Já contei outras vezes que foi,
por acaso (se é que isso existe) que fui parar no teatro, levada por uma colega
de trabalho que iria começar uma oficina com ele. Ela desistiu. Eu me
apaixonei. E, hoje, só posso pensar que
tenha sido essa paixão comum que fez ele me acolher, me entender, me
incentivar. Assim, no final dos anos 90, passei a ver Zé Adão Barbosa todas as
semanas durante três anos. E não só a ver. Mas ouvir, entender, visualizar cada
gesto, cada palavra, cada movimento. E nunca foi chato, nunca foi repetitivo,
nunca foi rotina. Ao contrário, o compromisso da aula me fazia pensar por que
fazia aquilo, mas não houve um só dia que não saísse feliz, cheia de energia e
de vontade de sugar a vida. E é isso que vemos no espetáculo. Essa intensidade,
essa garra, esse desvario que persegue todo o artista.
Disse para o Zé, ao final do
espetáculo, que chorei todo o tempo. E ele disse que é porque é um espetáculo
que mexe com a memória. E ele não está errado. Mas é porque trazia a minha
lembrança a importância de tê-lo conhecido. De já saber de algumas histórias
que ele traz para o palco. Pela emoção de ter compartilhado algumas em minha
própria casa e por lembrar quem eu era antes e depois de tê-lo conhecido. De
voltar a sentir a emoção de vê-lo inteiro, expressivo, exposto, escancarado ao
contar a sua vida, ao mostrar como é possível tratar as palavras de forma tão
diferente só com a mudança de timbre, de intenção. Tal qual aquela vez em que
ele provou por A + B que podíamos dizer “nuvem” com leveza e alegria como
também com pesar, bastando para isso imaginar que essa impediria uma ida à
praia. Ou a tantas outras em que, acrescentando um “detalhe”, ele fazia
crescer, impactar a ação de um ator e foram tantos aprendizes que hoje estão
por aí...
Bem, mas tudo isso pode ser muito
pessoal e não convencer ninguém de que Randevú merece ser visto. Mas isso só para quem acha que Fernando
Pessoa não tem nada a nos dizer, quem não se interessa por poesia, por música,
por reviver tudo o que nos faz sonhar. Para esses não há encontro possível. Zé
Adão leva para o palco o que ele é, o que ele sabe, o que ele não sabe, com a
delicadeza e a firmeza que passou pela mão de Patrícia Fagundes e que enfrentou
as dúvidas, as certezas, as inseguranças desse artista, a quem eu só posso
agradecer pelo resultado, não só do trabalho mas pelo que sinto ela fez pela sua
alma.
Minha vida se divide entre antes
e depois de cruzar com Zé Adão Barbosa no meu caminho. Permitiu-me resgatar todas
as coisas que sempre tiveram valor para mim, provocou uma descoberta da minha
essência. Depois do Zé, fiquei ousada,
corajosa, sedenta. Dei destino a minha sensibilidade que, até então, tanto me
atrapalhara. Assim, nada melhor do que voltar a ver agora esse homem em cena.

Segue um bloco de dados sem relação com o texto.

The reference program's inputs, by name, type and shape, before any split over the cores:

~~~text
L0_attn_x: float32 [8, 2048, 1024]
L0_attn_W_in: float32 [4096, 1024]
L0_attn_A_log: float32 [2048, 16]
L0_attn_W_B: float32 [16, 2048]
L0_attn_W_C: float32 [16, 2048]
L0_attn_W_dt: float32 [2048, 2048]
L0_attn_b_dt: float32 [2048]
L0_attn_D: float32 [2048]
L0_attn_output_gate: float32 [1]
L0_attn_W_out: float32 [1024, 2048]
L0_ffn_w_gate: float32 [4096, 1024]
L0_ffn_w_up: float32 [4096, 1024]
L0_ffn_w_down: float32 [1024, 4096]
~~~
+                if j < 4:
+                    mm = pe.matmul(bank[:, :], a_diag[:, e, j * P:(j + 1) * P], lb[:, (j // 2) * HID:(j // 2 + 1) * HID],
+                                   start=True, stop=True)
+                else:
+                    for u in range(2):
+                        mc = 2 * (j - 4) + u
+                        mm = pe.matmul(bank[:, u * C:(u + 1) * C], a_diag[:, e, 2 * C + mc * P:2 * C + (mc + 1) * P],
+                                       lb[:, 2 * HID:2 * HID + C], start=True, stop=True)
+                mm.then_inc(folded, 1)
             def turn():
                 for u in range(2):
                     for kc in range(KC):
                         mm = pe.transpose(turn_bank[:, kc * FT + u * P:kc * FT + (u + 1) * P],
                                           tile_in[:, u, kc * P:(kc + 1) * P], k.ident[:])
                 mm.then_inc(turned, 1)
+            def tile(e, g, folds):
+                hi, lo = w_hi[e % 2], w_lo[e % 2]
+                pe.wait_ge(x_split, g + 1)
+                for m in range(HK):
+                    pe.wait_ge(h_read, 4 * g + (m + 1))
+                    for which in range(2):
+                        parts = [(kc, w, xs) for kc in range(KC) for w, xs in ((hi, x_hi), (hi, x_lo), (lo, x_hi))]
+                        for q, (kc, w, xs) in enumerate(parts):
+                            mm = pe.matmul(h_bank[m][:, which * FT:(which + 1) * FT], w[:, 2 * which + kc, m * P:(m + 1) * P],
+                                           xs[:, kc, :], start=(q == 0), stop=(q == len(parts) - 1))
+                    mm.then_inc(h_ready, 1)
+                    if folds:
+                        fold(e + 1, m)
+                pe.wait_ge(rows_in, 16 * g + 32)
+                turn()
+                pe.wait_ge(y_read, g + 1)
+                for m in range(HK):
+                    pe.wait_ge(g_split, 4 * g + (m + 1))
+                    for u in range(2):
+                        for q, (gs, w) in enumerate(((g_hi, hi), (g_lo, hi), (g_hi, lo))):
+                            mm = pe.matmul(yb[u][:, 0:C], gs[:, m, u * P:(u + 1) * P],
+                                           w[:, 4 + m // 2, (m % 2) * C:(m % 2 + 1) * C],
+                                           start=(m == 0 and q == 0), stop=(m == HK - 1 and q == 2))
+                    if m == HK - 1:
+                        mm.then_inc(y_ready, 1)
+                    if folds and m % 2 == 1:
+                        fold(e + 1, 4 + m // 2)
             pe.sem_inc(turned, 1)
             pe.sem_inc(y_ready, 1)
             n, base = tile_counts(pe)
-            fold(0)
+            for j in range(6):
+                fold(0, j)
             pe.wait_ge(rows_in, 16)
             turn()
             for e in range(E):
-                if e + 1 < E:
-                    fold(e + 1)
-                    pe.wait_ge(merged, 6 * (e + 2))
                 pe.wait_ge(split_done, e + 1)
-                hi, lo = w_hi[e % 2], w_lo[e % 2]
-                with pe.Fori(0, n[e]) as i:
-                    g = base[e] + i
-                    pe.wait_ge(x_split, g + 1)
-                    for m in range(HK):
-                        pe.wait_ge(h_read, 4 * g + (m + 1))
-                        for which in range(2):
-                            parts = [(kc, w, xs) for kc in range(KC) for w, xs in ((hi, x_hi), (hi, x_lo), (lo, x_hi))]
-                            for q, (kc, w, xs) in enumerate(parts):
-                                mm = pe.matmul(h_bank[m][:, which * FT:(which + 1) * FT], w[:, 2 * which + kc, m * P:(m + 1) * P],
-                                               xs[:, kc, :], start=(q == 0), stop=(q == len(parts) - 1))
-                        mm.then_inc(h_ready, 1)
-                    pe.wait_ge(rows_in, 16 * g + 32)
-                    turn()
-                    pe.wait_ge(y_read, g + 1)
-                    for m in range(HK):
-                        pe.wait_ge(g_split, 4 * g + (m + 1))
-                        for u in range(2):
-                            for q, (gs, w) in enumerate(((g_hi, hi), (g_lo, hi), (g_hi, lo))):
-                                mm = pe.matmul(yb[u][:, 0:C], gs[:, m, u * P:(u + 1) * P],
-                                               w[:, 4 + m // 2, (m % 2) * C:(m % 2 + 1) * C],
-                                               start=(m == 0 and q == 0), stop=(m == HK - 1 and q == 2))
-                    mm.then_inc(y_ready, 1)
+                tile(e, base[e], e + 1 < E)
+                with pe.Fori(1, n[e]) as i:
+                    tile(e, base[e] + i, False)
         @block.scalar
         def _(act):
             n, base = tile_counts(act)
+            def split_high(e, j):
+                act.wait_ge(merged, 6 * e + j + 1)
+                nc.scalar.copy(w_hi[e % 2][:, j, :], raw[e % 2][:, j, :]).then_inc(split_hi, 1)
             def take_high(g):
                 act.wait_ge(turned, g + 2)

Esse que considero meu amigo. Amizade que deixava meu pai, cuja relação fora
sempre tão difícil comigo, orgulhoso. Que também impressionara minha mãe, meus
sobrinhos (que também foram seus alunos), meu irmão (que já sei foi), ou seja, minha
família. Que passou a ser para ele: os Mello, sempre tratados com a delicadeza
que ele teve ao entregar a rosa do final do espetáculo para a minha mãe. Esse é o meu eterno professor, o homem que
mudou a minha vida e que, em cena, provocou emoções que só podiam me levar às
lágrimas.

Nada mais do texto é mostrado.